╔══

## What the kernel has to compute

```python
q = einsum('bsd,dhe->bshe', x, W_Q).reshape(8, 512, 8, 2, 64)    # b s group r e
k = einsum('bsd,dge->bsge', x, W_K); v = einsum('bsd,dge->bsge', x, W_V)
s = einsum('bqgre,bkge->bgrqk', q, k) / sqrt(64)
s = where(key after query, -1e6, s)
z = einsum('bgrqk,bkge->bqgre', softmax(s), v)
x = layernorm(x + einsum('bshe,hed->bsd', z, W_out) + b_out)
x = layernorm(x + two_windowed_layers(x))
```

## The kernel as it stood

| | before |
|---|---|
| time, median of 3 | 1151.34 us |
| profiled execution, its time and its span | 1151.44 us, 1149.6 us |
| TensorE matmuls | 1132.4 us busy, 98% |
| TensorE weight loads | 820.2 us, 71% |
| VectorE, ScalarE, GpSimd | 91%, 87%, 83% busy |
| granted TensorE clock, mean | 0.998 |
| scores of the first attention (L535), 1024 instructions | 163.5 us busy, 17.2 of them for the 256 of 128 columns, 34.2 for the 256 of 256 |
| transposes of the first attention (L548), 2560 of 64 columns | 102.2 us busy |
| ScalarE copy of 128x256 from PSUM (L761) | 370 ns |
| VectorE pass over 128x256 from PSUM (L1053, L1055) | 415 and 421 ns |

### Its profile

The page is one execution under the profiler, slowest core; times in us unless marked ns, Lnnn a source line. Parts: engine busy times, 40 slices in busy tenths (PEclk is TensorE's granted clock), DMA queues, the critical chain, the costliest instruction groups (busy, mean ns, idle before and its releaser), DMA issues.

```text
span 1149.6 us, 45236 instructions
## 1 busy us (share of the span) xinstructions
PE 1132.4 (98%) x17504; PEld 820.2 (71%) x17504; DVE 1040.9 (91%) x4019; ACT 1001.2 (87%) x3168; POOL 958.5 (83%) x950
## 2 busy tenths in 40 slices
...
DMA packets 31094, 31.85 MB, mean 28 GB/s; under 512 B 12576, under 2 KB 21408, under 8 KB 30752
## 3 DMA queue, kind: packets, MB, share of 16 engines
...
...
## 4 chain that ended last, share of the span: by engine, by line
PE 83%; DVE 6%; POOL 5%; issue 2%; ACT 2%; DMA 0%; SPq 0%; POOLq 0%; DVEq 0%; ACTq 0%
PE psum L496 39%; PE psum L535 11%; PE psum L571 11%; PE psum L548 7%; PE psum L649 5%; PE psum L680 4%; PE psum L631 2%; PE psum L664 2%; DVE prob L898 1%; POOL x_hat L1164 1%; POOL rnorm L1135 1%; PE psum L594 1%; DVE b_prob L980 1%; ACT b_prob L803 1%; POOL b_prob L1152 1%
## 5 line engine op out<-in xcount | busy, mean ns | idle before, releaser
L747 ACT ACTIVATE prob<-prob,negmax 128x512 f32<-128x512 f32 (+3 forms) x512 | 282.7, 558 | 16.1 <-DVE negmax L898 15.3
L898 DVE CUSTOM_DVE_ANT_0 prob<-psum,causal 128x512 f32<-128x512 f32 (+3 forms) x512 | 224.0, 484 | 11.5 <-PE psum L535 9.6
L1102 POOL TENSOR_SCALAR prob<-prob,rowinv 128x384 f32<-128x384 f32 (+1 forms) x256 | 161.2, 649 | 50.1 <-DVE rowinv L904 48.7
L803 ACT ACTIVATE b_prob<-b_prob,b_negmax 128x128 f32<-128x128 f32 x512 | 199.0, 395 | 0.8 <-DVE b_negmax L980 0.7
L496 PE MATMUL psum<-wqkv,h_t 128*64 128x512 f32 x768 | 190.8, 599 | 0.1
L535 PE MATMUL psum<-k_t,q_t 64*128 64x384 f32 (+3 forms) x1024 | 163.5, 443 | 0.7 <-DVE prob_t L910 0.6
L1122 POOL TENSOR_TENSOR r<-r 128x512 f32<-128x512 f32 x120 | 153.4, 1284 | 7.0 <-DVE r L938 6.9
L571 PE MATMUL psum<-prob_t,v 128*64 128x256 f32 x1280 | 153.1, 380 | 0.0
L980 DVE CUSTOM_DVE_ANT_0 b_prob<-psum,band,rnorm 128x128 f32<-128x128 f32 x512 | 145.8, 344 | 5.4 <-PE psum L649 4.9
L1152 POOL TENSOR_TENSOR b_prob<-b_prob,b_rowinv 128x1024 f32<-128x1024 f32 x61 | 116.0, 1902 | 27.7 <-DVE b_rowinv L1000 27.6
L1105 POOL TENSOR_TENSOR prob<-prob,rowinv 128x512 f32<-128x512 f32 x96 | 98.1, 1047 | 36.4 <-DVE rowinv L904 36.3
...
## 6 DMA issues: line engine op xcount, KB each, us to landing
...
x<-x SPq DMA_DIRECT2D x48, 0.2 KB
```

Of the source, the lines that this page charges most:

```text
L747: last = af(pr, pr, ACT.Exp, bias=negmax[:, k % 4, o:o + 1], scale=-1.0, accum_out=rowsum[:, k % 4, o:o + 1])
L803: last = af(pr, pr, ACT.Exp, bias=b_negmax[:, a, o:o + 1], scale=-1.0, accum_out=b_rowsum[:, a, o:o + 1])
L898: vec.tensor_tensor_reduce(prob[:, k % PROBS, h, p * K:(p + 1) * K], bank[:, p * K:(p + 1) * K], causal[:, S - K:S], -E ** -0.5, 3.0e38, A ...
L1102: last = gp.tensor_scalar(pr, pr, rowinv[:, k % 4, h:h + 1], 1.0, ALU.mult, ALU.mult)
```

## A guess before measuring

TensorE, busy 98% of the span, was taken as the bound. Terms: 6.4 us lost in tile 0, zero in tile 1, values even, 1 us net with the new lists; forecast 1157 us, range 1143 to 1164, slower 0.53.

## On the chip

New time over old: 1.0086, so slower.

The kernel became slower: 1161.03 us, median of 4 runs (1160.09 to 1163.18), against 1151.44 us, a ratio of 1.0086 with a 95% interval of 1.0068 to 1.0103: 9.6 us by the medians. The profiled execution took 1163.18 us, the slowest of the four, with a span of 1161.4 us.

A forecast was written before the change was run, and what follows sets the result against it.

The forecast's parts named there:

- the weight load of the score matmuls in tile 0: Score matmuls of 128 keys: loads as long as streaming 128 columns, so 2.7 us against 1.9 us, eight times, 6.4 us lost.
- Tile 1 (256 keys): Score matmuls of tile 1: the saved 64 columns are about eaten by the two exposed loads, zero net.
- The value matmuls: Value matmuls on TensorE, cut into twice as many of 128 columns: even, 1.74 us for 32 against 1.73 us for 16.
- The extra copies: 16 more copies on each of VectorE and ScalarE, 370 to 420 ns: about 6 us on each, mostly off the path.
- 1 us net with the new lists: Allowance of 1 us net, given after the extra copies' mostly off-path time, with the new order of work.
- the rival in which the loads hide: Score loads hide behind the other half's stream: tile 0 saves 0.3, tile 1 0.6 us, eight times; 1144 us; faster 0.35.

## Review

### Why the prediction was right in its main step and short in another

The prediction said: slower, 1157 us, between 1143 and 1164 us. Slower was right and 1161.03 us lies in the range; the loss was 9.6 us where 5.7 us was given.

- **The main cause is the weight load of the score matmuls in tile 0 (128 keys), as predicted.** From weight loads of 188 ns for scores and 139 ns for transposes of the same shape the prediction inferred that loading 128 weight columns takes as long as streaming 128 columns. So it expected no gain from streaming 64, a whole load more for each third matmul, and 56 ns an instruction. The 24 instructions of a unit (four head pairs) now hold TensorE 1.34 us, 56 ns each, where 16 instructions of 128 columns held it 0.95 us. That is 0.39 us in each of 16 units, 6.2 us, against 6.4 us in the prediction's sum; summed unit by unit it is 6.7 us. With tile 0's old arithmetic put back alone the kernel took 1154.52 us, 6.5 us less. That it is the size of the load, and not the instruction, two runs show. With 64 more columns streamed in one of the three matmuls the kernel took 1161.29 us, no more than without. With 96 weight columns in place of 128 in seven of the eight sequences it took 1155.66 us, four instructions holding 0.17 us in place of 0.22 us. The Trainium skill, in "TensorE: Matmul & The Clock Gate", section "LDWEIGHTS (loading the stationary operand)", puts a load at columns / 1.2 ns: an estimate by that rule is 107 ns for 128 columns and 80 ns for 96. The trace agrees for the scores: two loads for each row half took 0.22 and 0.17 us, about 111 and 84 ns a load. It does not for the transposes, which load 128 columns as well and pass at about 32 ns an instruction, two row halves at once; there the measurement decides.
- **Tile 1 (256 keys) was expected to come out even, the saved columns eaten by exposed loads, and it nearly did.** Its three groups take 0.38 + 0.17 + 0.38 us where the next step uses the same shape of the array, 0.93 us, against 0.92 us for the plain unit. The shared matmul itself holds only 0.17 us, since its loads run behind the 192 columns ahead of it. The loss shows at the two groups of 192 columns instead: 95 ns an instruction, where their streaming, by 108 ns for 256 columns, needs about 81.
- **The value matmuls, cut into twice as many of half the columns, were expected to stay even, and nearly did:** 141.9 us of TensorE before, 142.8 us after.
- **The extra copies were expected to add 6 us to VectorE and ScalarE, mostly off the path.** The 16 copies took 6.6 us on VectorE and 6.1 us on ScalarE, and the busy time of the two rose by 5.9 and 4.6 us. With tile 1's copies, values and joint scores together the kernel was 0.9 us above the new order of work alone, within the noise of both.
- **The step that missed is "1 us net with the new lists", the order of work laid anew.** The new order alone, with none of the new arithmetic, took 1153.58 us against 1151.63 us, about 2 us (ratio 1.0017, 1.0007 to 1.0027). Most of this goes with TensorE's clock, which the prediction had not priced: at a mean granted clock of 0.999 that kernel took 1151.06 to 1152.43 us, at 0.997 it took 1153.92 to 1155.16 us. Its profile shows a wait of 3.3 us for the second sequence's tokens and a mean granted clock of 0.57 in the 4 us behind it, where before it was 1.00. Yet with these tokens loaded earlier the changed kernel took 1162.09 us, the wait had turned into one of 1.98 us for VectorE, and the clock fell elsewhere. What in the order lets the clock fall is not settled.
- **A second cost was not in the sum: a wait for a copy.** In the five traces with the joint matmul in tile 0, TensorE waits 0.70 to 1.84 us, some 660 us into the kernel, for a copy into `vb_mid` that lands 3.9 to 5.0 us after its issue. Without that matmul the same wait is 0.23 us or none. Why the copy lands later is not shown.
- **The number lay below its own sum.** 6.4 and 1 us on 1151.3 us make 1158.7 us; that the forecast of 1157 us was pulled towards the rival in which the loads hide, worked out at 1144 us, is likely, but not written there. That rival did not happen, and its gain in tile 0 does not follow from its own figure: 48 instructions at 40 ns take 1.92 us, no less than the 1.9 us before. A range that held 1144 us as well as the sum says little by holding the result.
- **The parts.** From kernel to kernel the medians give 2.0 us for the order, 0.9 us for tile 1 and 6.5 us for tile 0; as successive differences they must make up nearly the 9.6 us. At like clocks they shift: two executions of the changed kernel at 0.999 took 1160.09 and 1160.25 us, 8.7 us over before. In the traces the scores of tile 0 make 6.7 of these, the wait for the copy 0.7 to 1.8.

╚══

◆ **What the task requires**
Look over the listing and return each line that holds "medians".

◆ **Response for this exercise**
The kernel became slower: 1161.03 us, median of 4 runs (1160.09 to 1163.18), against 1151.44 us, a ratio of 1.0086 with a 95% interval of 1.0068 to 1.0103: 9.6 us by the medians. The profiled execution took 1163.18 us, the slowest of the four, with a span of 1161.4 us.
- **The parts.** From kernel to kernel the medians give 2.0 us for the order, 0.9 us for tile 1 and 6.5 us for tile 0; as successive differences they must make up nearly the 9.6 us. At like clocks they shift: two executions of the changed kernel at 0.999 took 1160.09 and 1160.25 us, 8.7 us over before. In the traces the scores of tile 0 make 6.7 of these, the wait for the copy 0.7 to 1.8.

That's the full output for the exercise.